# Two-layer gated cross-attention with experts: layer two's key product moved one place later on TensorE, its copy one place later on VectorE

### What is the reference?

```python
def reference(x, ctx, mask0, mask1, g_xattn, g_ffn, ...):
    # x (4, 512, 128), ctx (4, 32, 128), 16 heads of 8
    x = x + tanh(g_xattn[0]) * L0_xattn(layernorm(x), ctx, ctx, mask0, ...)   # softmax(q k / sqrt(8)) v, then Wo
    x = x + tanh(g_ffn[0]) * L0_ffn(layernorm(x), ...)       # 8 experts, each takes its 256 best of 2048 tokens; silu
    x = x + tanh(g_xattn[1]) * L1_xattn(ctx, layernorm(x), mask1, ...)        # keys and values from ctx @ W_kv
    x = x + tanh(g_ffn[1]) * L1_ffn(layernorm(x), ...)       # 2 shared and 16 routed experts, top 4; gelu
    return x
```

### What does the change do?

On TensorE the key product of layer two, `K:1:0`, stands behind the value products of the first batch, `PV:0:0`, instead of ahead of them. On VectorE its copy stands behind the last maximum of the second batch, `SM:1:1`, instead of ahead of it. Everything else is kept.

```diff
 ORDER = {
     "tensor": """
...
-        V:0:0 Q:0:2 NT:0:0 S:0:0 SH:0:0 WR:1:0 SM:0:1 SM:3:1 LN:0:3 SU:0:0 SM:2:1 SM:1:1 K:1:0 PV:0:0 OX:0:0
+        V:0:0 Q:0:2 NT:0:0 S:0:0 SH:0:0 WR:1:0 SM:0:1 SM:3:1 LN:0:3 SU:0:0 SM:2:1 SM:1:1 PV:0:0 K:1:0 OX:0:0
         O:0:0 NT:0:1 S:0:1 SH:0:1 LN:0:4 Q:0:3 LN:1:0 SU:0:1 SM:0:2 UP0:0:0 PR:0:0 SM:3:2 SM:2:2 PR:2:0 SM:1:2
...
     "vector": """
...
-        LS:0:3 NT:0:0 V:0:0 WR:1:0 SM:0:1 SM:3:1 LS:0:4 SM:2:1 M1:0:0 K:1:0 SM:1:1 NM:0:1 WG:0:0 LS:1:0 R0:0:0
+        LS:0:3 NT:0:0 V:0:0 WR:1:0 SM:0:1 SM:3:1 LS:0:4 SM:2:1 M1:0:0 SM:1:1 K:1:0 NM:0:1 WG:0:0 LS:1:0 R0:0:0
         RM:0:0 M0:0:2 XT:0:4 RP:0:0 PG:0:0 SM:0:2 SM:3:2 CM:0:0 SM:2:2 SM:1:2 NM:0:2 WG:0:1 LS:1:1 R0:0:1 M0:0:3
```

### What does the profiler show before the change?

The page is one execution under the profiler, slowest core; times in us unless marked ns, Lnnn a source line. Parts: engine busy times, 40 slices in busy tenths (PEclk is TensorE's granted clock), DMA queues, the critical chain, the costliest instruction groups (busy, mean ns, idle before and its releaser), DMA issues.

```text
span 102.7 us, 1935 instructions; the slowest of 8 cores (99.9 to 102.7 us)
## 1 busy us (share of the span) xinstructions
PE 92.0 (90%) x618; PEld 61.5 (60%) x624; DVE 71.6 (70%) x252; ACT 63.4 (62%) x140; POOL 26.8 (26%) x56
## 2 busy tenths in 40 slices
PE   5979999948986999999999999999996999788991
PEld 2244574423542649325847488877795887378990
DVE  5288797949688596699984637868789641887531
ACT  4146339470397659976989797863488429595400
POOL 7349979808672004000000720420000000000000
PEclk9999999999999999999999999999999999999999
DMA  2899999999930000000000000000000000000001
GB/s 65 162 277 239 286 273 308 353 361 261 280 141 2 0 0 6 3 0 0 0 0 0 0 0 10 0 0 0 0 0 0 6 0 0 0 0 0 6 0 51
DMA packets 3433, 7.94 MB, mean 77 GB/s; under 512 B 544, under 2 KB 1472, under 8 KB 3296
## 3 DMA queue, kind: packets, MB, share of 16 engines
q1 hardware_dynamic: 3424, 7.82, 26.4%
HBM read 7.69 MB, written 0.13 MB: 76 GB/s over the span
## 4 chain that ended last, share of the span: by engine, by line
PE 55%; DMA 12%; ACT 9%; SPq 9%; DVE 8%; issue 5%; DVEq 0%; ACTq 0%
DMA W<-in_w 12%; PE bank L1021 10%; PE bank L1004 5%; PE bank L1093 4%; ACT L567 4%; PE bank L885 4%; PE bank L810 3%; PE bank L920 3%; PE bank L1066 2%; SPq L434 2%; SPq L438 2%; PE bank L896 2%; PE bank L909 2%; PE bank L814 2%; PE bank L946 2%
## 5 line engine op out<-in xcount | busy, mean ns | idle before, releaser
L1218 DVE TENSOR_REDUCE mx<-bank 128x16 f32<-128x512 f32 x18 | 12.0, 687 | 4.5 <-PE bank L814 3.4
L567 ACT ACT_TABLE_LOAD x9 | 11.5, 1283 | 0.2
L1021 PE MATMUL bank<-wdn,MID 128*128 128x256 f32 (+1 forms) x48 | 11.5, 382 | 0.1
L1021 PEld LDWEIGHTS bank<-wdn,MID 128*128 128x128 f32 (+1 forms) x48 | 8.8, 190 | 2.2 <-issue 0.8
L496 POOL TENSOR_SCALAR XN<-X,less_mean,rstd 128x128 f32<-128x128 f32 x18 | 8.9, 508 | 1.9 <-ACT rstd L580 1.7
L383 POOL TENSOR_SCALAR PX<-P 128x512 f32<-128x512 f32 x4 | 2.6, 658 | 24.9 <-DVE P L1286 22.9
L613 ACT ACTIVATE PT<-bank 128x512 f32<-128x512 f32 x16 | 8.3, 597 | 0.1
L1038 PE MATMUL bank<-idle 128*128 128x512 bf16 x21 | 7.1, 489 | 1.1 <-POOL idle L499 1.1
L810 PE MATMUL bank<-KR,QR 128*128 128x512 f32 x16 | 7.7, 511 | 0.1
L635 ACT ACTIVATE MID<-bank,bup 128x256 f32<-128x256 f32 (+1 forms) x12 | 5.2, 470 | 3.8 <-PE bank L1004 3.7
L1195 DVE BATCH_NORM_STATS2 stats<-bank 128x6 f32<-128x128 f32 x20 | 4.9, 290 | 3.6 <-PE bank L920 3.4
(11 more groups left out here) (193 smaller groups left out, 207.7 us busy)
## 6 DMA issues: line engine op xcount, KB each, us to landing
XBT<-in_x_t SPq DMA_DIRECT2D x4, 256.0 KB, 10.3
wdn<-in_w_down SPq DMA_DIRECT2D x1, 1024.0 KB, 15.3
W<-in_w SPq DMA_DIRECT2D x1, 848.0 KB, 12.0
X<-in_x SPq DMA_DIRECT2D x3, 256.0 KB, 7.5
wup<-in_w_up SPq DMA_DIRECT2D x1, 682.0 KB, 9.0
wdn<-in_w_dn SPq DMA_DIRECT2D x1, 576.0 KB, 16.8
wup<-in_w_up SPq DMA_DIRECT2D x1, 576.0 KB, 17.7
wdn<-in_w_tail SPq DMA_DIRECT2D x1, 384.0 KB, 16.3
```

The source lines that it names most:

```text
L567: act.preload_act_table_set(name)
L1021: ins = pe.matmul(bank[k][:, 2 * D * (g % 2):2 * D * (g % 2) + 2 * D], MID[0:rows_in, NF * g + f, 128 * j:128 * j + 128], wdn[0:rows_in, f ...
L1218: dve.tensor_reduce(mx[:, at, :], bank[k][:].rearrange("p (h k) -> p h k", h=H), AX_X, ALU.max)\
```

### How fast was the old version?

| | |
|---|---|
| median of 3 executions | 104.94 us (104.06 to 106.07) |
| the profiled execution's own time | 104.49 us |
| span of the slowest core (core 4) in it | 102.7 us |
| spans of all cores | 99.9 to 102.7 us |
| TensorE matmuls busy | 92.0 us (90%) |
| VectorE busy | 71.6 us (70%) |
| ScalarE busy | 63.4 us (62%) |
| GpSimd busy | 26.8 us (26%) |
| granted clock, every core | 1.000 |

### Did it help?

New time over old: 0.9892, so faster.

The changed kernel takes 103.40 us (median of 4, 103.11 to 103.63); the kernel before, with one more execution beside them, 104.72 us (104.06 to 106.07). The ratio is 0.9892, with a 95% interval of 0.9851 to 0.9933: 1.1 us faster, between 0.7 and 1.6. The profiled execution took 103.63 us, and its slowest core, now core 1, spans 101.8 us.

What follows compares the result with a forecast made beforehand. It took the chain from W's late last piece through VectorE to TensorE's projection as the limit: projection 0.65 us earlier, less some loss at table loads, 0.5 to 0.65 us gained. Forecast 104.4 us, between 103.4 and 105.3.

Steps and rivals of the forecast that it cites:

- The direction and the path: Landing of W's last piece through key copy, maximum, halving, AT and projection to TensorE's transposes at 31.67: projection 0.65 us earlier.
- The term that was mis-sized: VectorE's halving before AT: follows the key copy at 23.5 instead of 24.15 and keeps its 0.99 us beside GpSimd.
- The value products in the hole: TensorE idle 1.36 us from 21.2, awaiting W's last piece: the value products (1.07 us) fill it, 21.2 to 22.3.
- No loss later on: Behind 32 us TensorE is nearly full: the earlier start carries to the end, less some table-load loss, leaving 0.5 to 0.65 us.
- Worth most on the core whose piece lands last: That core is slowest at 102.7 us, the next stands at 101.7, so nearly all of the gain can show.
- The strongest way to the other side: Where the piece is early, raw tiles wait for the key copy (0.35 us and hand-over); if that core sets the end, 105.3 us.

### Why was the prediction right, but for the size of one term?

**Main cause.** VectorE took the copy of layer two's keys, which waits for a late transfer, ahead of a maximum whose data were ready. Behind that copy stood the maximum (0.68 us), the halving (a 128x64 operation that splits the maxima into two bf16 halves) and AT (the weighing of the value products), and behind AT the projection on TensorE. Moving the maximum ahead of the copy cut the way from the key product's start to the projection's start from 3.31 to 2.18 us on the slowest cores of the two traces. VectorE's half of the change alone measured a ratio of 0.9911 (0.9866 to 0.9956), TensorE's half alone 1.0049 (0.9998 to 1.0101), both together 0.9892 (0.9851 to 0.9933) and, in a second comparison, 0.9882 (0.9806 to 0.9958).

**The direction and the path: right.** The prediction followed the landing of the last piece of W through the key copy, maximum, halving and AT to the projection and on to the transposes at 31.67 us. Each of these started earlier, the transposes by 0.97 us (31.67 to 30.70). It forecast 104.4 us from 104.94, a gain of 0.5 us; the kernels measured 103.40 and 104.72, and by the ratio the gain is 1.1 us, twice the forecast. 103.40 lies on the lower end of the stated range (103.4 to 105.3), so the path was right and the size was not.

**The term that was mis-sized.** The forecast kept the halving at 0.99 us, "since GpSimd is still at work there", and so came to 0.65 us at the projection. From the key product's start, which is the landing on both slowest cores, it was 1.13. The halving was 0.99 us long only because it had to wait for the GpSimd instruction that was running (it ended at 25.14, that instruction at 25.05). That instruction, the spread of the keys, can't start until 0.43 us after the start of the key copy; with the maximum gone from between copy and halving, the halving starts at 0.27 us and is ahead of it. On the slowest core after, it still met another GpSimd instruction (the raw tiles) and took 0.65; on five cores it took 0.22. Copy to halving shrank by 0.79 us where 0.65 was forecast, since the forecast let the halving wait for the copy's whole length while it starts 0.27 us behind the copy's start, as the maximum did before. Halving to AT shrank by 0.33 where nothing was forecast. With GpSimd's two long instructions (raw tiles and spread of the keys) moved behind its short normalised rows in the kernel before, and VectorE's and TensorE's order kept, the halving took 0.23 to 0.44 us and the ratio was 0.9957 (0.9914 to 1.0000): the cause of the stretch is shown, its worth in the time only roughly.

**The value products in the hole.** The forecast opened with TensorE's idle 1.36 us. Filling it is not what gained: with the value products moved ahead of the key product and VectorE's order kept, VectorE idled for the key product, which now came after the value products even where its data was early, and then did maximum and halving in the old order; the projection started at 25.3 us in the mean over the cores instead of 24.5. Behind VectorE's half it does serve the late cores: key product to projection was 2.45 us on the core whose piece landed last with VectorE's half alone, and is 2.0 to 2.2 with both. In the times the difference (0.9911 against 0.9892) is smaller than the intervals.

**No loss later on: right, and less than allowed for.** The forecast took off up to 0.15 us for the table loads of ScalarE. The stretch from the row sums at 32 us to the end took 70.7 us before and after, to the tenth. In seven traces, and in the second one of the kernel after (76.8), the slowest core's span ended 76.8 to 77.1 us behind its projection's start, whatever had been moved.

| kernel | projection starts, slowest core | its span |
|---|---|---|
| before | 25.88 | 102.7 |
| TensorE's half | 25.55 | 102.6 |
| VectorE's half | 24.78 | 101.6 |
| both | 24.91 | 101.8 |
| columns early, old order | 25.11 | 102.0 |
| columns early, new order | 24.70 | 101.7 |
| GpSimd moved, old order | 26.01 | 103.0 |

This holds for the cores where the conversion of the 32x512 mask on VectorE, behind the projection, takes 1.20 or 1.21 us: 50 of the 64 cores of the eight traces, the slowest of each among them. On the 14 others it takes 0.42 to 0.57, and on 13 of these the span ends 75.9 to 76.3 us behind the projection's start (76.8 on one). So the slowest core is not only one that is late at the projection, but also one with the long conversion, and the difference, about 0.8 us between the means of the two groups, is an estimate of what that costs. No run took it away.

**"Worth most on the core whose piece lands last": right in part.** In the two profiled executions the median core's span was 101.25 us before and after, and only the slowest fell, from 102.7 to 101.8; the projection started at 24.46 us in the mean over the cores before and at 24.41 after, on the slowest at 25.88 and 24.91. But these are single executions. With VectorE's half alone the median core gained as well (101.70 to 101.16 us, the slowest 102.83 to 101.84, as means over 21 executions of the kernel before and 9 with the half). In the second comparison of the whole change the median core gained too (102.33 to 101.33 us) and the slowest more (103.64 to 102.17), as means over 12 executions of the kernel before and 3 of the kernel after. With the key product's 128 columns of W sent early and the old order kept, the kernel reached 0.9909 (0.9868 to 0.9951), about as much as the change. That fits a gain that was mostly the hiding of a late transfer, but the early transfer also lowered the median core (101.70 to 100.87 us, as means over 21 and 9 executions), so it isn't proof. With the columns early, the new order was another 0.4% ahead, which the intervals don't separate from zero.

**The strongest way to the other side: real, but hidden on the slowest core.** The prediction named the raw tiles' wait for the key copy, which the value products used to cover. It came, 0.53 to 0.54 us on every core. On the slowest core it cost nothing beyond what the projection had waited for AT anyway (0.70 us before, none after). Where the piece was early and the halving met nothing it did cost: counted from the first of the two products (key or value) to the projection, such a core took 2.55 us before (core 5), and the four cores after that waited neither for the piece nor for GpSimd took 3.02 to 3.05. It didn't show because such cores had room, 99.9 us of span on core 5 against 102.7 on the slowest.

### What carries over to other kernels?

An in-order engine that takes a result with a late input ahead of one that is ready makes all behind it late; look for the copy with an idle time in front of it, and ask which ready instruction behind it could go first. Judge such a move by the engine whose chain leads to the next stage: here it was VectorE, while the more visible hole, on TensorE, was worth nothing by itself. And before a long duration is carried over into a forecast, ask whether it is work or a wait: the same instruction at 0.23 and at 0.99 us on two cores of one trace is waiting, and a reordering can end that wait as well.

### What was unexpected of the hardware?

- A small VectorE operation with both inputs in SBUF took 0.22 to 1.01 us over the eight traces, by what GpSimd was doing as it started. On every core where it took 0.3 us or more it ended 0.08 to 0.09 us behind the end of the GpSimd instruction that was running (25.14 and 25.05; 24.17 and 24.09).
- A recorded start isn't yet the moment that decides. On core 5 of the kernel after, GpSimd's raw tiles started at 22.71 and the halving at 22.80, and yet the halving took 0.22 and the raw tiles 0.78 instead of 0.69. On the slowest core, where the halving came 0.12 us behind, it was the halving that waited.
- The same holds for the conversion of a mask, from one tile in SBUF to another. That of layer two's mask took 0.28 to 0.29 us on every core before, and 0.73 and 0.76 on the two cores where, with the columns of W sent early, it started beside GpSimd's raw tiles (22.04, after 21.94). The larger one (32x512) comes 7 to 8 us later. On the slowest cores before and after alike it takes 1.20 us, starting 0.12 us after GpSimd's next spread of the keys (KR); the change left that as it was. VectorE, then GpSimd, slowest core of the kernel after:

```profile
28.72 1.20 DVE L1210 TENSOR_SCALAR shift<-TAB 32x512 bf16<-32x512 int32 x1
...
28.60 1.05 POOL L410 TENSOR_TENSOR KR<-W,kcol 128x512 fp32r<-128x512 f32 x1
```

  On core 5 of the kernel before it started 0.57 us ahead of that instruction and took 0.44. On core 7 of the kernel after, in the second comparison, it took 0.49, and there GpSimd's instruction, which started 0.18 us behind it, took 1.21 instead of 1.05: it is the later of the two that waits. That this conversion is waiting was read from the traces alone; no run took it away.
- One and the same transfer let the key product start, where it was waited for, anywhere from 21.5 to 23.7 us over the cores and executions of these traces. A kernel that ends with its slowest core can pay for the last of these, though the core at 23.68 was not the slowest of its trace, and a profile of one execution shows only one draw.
•••••
--- PROBLEM DETAILS ---
Only a word-for-word repetition of the lines from the one containing "On core 5 of the kernel before" to the final line of the data above counts as the answer.

--- SOLVED PROBLEM ---
  On core 5 of the kernel before it started 0.57 us ahead of that instruction and took 0.44. On core 7 of the kernel after, in the second comparison, it took 0.49, and there GpSimd's instruction, which started 0.18 us behind it, took 1.21 instead of 1.05: it is the later of the two that waits. That this conversion is waiting was read from the traces alone; no run took it away.
- One and the same transfer let the key product start, where it was waited for, anywhere from 21.5 to 23.7 us over the cores and executions of these traces. A kernel that ends with its slowest core can pay for the last of these, though the core at 23.68 was not the slowest of its trace, and a profile of one execution shows only one draw.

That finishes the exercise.